I am not sure if the reason why we are leasing is to help me manage my tax burden or if it is for ministry or the fact that I am going to be an independent contractor. I am thinking this is so, and as such, the Lord has made a way for me to be self-employed doing a job I love, all the while being free to manage His interests and desires. As I think about all of this change, I cannot but wonder what will be next year at this time. I mean, will I be here in Phoenix or someplace else? Since I will not be tied to one job, in one location, I can move where the Lord wants me to move for ministry. I can move to a place of His choosing, and I can realize the dream He has placed within my heart.

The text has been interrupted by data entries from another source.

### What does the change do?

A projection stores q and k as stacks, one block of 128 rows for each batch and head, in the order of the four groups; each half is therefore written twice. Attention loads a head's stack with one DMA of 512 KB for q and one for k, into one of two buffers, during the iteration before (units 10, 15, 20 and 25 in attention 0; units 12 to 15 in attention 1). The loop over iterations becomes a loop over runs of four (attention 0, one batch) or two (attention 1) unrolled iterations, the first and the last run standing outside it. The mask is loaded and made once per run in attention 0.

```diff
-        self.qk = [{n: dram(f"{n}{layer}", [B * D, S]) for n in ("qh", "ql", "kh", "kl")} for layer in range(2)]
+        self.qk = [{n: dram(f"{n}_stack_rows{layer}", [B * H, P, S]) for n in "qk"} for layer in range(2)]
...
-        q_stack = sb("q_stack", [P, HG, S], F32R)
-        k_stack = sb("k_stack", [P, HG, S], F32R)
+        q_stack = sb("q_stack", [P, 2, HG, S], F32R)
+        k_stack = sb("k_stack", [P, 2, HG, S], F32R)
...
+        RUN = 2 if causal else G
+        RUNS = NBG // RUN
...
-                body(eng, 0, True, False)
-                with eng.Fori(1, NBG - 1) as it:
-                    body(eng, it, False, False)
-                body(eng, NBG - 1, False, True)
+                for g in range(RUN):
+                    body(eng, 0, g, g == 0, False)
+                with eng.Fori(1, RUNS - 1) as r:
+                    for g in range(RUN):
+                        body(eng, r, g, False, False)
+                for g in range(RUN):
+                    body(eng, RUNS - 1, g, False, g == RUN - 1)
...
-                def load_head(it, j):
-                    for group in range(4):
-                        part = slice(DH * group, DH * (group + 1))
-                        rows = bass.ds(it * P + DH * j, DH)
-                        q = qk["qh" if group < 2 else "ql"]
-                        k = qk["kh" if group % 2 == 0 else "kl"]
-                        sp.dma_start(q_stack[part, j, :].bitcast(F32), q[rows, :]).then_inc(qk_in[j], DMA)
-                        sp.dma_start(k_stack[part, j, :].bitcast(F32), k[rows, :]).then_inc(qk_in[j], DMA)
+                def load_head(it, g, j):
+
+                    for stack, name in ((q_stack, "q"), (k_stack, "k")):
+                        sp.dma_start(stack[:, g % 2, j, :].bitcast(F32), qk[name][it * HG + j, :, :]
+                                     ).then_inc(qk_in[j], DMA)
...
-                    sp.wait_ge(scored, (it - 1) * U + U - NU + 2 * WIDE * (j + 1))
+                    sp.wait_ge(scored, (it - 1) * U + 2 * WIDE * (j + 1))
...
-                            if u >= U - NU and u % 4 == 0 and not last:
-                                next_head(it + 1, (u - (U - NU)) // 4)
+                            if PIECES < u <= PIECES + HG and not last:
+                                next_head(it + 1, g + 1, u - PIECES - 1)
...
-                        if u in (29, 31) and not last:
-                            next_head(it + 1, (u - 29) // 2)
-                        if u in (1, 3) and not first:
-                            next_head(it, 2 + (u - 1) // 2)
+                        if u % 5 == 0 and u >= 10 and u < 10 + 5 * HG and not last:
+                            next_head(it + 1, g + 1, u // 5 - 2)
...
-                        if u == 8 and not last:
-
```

I can move, settle, and engage in life in order to move forward with His plan for my life. Yes, I can see the future, and I can see that in time, I will be doing the very thing He has said to me to do. I will accomplish His will, I will pursue His purpose, and I will finish the plan He has for my life. He is good to me, so very good to me.
The Lord is good. He is careful, and He will lead us into the path that is successful. He will guide our steps so that we are moving forward, achieving His plans and purposes, and living the life He has prepared for us to live. The key is to not intervene, to not get in His way. We are to do His work. His way. According to His will. It is all about Him, and when we surrender, fully and completely surrender, we are able to experience the blessed freedom that comes from the Lord's leading, His guiding, and yes, His providing for each and every need we have in life. He is good to us, He is so very good to us! Selah!